Introduction

Developments in modern MR systems are allowing for more widely accessible systems that blur the lines of the typical “4 zone” MR room approach. This simplification can reduce costs associated with the set up of systems but comes at the expense of placing these sensitive systems nearer to objects which cause field distortions, potentially introducing challenges for applications which require high field stability. Of concern are the sources of field disturbance whose distortions are dynamic and cannot simply be resolved with shimming, such as an elevator, nearby car park, or the movement of a metal patient gurney. Studies to date on the magnetic fields generated by this class of objects focus more on applications for localization based on these distortions and their analysis is based on data collected using magnetometers with low precision¹. In this paper, the field distortions due to typical elevators were investigated to gain insight into the potential effects on main magnetic fields of moving metal objects near an MR scanner.

Methods

Field information was collected using a 3-axis fluxgate probe with calibration range 0-100 µT (Metrolab THM1186).

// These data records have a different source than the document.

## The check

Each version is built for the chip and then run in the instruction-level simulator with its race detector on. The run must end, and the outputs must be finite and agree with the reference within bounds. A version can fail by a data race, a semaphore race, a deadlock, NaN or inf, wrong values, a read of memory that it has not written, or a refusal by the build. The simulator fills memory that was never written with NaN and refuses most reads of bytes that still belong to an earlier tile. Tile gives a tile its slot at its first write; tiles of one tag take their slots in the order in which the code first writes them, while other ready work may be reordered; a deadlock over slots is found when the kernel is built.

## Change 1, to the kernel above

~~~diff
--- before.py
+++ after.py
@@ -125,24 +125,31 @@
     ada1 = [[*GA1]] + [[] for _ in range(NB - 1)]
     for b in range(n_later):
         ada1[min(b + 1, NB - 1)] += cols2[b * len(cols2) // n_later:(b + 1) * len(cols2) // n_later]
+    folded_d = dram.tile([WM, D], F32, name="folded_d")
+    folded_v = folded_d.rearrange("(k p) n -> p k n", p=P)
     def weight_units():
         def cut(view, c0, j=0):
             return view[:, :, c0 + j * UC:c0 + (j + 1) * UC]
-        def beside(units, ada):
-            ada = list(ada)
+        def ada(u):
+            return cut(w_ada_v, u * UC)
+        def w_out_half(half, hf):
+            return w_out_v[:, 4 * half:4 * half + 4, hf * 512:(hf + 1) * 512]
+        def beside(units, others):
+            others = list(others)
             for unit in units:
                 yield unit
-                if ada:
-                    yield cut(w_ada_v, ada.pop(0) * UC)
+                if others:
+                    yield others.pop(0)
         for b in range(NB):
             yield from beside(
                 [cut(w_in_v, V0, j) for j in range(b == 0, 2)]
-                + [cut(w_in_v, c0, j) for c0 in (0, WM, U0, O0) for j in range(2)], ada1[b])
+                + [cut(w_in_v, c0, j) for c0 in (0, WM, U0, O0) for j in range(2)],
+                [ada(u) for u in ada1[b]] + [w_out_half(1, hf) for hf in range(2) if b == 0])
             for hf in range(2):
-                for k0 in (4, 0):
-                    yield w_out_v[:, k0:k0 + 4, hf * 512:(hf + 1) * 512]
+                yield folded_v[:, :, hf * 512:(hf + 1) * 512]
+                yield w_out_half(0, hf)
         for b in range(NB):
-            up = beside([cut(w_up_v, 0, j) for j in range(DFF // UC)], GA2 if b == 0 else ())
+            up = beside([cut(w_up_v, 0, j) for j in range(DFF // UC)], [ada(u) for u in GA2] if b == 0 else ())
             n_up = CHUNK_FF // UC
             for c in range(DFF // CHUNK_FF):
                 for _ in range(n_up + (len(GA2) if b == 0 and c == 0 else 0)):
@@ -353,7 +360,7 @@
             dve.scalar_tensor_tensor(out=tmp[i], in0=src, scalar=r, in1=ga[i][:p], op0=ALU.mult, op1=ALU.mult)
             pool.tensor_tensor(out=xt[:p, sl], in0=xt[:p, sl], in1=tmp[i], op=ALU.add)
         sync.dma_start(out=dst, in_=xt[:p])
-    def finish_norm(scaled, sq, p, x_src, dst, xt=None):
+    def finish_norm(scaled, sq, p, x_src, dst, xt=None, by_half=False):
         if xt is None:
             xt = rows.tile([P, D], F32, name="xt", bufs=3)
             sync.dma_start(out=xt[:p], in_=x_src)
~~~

The sampling rate of the probe was set to 100 points per second, and a 50-point rolling average was performed to reduce the noise in the measurements, also providing a standard deviation. Two elevators (Elevator A and Elevator B) were used in this study. A schematic of the probe locations measured is shown in the experimental setup Figure 1. A time series was acquired while the elevator was taken to each floor in order, producing a record of the field changes relative to the initiation of data collection (initial condition was door open while on the same floor as the probe). This process was repeated for all 6 positions on all the accessible floors for both elevators. The analysis of magnetic field time series was conducted in Python, with the maximum field change determined at each of the sampling locations. The maximum field change as a function of distance was fitted to a 1/r­³ function to match a gross approximation of the elevators as magnetic dipoles².

Results

Figure 2 shows an annotated sample time series, highlighting the change of floors as the elevator cycles, as well as the confidence intervals due to the rolling average taken. The 1/r³ fit is shown in Figure 3 for the six positions on a particular floor for elevator A as an example. In Figure 4, all the data for both elevators, A and B, on all floors are shown with a fit, and in Figure 5 an order of magnitude comparison is shown for general distances from the elevator, with elevator B generally having lower field values at similar distances.

Discussion

The expected fit showing the 1/r³ behaviour was verified, suggesting that in terms of modelling and predicting the effects that a system could be exposed to, a magnetic dipole approximation is appropriate. The limitations of this are evidently displayed in Figure 4 where the spread of the 50 point average leads to large error bars, particularly near the elevator door in B. Thus, it is recommended that for any modelling, the nearest predictions using a dipole approximation occur past 5m from the elevator door. In general, the effect on field was in the order of 1000 nT at ~5 m, 100 nT at ~10 m, and 10 nT at ~20 m. From this, it is unlikely that an elevator will significantly distort the static field of an MR system if located more that 10 m away. Typically, it is only the field oriented in the axis of the magnet that will affect imaging, and the current through the superconducting coils will flow to compensate for a changing magnetic flux. These factors represent a reduction in the effect of the distorting field of about an order of magnitude, with further work to be done quantifying these relationships.
The elevators studied in this experiment both used a counterweight system. To expand the work, other elevator types such as freight and hydraulic systems could be tested. As well, other elements which can contribute to magnetic distortions exist in medical environments, and another step is to expand these measurements to other common sources of distortion in order to present a full picture of how the main magnetic field is affected. Modern approaches to field stability normally attempt to measure and compensate for or prevent distortion, such as using passive superconducting coils and passive steel room shielding. Developing guidelines for MR placement that account for some of these other factors could help to simplify the siting of an MR system.

Conclusion

In this work, we have conducted a study quantifying the effect that a typical elevator has on magnetic field in the vicinity. Through this study, these effects can be better quantified when determining the location of an MR system, particularly in relation to the moving elements in a building.

Acknowledgements

The authors would like to acknowledge support form NSERC and the Ontario Research Fund.